Authenticating the Resurrection of Jesus: The Corinthian Creed

Today’s first reading from 1 Corinthians 15 contains one of the first “creeds” of the early Church. As Saint Paul writes,

“For I handed on to you as of first importance what I also received:
that Christ died for our sins
in accordance with the Scriptures;
that he was buried;
that he was raised on the third day
in accordance with the Scriptures;
that he appeared to Cephas, then to the Twelve.
After that, he appeared to more
than five hundred brothers at once,
most of whom are still living,
though some have fallen asleep.
After that he appeared to James,
then to all the Apostles.
Last of all, as to one born abnormally,
he appeared to me.”

– 1 Corinthians 15:3-8

In an interview with Lee Strobel for the book The Case for Christ, scholar Gary Habermas showed that Saint Paul is, in fact, quoting a very early creed of the Church. First, Paul uses the terms translated “received” and “handed on”, technical rabbinical language for the passing on of sacred tradition. The text is also in stylized format, using parallelism, presumably to aid memorization. The use of the Aramaic version of Peter’s name, “Cephas” is likely a sign of its primitive date. The creed also uses phrases that are uncommon in Paul’s writings: “the Twelve”; “he was raised”; “the third day”. Habermas noted that scholar “Ulrich Wilkens says that it ‘indubitably goes back to the oldest phase of all in the history of primitive Christianity'” (Strobel, The Case for Christ, p. 230).

Habermas, among others, would contend that this creed could have been composed within mere months after the resurrection of Jesus. He notes that no credible scholar disputes Pauline authorship of 1 Corinthians, which was likely written between 55-57 AD. But Paul says in 15:3 that he passed the creed on to the Corinthian Church at some point in the past, predating his visit there in 51 AD. That places the composition of the creed no later than within 20 years of the original Easter event.
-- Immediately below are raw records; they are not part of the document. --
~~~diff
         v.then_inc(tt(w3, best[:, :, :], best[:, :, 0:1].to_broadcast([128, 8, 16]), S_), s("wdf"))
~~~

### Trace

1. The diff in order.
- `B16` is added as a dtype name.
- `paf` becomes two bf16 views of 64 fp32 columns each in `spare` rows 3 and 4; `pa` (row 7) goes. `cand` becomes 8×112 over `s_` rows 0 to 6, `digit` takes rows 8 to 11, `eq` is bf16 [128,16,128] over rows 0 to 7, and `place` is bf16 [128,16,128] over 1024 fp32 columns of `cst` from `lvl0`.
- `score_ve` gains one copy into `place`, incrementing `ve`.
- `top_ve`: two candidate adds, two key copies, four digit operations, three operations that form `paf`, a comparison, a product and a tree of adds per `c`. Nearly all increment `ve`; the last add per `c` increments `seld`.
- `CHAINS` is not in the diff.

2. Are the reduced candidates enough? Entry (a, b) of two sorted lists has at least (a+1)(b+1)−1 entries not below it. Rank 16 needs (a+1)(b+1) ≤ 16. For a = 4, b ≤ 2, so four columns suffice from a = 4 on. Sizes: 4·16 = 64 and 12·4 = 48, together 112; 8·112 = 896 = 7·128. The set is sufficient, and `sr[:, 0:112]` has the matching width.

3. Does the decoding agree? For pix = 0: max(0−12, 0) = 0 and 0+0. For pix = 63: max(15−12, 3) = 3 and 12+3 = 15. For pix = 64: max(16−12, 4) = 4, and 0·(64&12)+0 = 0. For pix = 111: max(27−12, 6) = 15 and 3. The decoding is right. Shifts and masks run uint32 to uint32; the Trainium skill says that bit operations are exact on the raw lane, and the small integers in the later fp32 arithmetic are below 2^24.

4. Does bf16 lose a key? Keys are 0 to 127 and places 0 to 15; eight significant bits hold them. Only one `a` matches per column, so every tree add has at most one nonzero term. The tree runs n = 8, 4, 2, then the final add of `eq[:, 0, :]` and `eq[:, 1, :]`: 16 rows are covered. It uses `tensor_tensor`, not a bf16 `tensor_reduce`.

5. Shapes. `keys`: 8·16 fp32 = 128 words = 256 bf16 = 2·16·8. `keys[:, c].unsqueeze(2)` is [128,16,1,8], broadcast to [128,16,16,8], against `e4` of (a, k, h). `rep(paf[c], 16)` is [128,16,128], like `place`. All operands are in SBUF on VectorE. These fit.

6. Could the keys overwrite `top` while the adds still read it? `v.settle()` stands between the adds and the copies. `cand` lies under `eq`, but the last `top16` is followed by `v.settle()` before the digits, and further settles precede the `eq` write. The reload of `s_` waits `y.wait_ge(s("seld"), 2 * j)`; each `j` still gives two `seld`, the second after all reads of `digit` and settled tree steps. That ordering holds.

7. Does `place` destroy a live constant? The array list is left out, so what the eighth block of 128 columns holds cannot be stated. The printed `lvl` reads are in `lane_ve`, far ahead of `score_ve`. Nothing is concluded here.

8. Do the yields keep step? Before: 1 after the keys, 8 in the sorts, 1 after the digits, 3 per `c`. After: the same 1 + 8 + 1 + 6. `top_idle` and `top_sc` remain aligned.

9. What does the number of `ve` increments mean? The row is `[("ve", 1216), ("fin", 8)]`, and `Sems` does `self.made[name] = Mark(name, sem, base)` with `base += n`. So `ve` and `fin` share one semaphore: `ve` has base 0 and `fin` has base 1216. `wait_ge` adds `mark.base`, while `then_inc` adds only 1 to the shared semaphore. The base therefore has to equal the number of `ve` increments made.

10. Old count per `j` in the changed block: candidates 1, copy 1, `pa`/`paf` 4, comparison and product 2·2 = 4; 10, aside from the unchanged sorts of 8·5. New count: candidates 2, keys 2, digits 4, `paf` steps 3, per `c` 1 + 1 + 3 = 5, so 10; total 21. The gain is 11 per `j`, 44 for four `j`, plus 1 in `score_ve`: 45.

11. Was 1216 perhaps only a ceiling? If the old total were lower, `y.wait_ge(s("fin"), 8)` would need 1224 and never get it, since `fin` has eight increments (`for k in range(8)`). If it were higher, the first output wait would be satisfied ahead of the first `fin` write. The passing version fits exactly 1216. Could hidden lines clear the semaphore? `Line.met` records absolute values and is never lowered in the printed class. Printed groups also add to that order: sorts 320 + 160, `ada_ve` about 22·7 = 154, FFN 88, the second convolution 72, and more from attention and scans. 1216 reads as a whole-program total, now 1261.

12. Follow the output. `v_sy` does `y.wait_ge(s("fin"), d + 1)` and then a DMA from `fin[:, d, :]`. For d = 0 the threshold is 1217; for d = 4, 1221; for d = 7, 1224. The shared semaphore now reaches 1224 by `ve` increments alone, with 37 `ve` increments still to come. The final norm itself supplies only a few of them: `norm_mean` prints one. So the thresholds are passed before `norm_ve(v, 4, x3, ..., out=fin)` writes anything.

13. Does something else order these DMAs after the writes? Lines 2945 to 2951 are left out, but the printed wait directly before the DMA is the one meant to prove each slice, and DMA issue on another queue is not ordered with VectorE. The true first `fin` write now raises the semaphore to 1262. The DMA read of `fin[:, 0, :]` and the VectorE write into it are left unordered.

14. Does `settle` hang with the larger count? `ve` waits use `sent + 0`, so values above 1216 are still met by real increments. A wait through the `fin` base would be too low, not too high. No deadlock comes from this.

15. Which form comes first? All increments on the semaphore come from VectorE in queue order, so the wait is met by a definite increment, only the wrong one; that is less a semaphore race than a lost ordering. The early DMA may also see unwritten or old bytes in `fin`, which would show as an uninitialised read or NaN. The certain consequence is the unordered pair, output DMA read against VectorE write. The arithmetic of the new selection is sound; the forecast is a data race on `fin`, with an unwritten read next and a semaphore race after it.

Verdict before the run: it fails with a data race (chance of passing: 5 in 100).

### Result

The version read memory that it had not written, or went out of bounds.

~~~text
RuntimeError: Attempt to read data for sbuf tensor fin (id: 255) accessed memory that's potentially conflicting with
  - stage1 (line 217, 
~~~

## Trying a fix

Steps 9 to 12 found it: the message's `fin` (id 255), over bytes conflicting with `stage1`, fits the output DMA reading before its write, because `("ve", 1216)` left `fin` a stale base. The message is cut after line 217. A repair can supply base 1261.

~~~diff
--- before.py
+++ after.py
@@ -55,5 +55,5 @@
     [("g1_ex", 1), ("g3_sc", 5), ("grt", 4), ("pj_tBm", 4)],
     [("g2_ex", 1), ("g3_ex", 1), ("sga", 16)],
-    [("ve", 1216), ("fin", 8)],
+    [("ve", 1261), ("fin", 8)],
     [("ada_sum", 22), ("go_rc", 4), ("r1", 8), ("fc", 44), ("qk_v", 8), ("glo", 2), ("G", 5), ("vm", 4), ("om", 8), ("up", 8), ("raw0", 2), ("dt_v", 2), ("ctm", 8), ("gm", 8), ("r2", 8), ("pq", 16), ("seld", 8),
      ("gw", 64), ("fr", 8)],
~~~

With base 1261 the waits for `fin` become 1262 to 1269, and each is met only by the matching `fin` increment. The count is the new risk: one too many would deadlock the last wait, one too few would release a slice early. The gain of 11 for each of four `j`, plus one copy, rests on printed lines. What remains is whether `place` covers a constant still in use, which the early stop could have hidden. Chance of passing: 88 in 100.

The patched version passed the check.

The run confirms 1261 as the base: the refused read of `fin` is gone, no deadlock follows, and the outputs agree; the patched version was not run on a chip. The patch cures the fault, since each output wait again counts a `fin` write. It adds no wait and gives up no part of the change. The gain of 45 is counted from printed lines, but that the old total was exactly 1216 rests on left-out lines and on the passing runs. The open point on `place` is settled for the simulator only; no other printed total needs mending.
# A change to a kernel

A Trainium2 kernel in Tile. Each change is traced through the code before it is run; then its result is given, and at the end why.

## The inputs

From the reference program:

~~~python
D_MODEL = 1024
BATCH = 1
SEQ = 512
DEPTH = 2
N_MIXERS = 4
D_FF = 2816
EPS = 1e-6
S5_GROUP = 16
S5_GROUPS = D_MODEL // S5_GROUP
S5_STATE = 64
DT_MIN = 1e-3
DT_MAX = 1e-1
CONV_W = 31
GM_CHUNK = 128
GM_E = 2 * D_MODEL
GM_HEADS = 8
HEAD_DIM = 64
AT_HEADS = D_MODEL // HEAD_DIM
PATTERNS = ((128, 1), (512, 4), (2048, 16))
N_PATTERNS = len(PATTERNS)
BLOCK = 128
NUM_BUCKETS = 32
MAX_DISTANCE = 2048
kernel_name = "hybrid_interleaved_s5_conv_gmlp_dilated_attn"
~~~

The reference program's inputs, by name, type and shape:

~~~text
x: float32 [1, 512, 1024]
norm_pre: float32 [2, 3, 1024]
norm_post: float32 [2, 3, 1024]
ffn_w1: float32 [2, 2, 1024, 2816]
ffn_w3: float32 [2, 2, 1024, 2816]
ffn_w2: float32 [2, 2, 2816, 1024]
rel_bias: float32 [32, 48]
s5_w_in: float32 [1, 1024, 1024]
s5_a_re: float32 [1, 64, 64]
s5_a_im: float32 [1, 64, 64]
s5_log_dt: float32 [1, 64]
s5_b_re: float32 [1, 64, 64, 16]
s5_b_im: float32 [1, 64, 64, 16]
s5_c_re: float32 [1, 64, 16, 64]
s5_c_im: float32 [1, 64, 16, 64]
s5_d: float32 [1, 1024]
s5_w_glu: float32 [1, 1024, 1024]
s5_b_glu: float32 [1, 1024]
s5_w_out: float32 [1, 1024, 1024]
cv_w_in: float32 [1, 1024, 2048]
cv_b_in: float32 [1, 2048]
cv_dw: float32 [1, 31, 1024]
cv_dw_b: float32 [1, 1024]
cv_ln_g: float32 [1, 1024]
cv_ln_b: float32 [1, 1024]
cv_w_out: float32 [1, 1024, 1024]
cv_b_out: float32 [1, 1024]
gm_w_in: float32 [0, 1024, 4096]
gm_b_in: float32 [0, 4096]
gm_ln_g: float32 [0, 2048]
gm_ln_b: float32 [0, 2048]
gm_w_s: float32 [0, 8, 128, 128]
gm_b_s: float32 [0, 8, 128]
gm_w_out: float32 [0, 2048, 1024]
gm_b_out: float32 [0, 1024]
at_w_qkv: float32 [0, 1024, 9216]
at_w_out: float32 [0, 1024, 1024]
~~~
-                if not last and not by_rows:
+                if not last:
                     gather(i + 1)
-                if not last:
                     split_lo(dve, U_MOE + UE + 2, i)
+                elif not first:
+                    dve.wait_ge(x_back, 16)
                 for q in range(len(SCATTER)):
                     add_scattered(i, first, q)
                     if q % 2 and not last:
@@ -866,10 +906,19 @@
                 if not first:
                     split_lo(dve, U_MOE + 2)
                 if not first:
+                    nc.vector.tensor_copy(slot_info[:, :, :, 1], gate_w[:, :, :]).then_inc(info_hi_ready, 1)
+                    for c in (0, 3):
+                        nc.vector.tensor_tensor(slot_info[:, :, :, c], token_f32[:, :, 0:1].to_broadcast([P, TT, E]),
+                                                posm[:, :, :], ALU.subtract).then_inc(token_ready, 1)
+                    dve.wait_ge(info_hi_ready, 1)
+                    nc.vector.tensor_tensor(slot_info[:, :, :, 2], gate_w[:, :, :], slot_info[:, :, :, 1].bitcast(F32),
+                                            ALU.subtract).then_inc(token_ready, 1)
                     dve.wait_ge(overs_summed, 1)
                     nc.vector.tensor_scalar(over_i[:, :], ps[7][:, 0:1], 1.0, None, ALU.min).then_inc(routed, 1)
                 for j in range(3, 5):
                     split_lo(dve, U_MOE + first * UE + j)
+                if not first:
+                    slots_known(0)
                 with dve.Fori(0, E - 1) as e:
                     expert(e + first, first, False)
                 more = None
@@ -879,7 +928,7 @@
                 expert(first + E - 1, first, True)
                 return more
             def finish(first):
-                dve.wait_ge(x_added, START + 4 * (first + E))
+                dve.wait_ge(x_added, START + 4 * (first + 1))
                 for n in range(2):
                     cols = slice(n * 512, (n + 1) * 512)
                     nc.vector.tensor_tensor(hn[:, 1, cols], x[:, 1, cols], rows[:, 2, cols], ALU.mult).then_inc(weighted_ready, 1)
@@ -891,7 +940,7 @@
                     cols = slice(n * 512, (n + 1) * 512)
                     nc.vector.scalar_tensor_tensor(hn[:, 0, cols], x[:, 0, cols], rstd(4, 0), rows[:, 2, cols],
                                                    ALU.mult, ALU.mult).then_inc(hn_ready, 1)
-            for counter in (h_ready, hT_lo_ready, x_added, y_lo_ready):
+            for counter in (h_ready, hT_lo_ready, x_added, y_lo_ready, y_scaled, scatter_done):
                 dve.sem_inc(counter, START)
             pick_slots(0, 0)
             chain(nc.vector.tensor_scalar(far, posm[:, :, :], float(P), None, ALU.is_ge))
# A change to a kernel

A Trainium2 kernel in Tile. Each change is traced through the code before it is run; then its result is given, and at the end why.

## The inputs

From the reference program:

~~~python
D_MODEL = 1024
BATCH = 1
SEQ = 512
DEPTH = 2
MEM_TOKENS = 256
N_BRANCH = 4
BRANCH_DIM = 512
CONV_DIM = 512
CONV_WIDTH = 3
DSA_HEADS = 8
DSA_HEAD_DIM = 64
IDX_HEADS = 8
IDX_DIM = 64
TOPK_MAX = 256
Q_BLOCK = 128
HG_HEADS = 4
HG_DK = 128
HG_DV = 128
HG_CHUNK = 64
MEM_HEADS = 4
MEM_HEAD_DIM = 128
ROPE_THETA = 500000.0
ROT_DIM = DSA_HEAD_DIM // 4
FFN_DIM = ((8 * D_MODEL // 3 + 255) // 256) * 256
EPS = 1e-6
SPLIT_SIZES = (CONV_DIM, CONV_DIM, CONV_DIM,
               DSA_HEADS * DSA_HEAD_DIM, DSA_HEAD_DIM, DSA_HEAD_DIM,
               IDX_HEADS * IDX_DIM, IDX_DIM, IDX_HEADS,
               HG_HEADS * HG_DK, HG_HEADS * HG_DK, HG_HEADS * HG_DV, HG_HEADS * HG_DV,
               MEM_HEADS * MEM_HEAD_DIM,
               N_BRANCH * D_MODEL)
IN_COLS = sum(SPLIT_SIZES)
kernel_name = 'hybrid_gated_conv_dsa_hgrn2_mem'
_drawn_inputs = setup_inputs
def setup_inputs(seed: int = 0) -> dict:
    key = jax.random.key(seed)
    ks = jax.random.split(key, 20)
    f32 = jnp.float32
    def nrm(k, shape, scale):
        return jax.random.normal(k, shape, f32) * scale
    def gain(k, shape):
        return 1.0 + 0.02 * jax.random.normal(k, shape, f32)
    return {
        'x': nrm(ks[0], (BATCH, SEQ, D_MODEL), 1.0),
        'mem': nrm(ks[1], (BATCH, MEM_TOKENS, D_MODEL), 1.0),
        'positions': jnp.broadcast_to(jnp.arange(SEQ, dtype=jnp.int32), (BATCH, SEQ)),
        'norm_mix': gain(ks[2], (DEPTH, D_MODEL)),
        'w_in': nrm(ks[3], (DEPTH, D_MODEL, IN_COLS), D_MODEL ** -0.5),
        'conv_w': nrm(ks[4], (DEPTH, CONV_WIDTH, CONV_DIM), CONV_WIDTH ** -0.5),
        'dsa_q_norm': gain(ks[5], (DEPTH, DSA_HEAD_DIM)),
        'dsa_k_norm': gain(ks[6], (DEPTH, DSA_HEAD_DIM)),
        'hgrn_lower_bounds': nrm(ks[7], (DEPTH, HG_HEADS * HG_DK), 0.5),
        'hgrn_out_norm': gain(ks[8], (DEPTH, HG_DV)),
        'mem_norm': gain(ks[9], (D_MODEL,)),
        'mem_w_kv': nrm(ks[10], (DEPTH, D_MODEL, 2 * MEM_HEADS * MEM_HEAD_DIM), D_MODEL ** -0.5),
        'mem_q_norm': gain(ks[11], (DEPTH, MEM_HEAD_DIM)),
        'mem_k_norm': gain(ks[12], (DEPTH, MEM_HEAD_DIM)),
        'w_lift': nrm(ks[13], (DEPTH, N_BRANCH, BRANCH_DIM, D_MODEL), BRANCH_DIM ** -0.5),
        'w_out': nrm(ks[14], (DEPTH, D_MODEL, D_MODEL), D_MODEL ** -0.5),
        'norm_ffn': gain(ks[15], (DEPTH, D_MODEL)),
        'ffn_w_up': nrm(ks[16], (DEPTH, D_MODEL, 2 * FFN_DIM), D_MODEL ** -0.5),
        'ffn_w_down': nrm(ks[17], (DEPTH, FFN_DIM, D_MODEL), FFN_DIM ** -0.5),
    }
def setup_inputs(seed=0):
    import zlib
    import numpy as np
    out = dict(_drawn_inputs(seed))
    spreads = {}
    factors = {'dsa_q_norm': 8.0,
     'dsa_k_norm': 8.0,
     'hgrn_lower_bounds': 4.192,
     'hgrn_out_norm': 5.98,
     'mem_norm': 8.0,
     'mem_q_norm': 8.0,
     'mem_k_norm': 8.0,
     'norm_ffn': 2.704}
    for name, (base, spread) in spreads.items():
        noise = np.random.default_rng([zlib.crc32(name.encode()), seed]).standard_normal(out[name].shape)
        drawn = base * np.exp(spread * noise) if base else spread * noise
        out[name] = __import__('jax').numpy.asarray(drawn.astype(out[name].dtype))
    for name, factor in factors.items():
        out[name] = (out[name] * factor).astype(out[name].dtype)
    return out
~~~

But Habermas – and others – think the creed goes back even further: between 32-38 AD, when Paul received it, in all likelihood in Jerusalem. Three years after Paul’s conversion, he travelled to Jerusalem to interview the Apostles Peter and James (whose feast day we celebrate today). Habermas draws our attention to the fact that, when Paul described this trip in Galatians 1:18-19, he uses the Greek word historeo, which indicates a thorough investigation of the facts surrounding Jesus’ resurrection was being made. So, in all likelihood, this creed was delivered to Paul by the eyewitnesses of the resurrected Jesus, Peter and James.

Of course, the creed goes on to enumerate other Easter eyewitnesses, including an appearance of the Risen Christ to over 500 people at once – “most of whom are still living” at the time Paul wrote 1 Corinthians. Paul is virtually daring any skeptics to interview these people.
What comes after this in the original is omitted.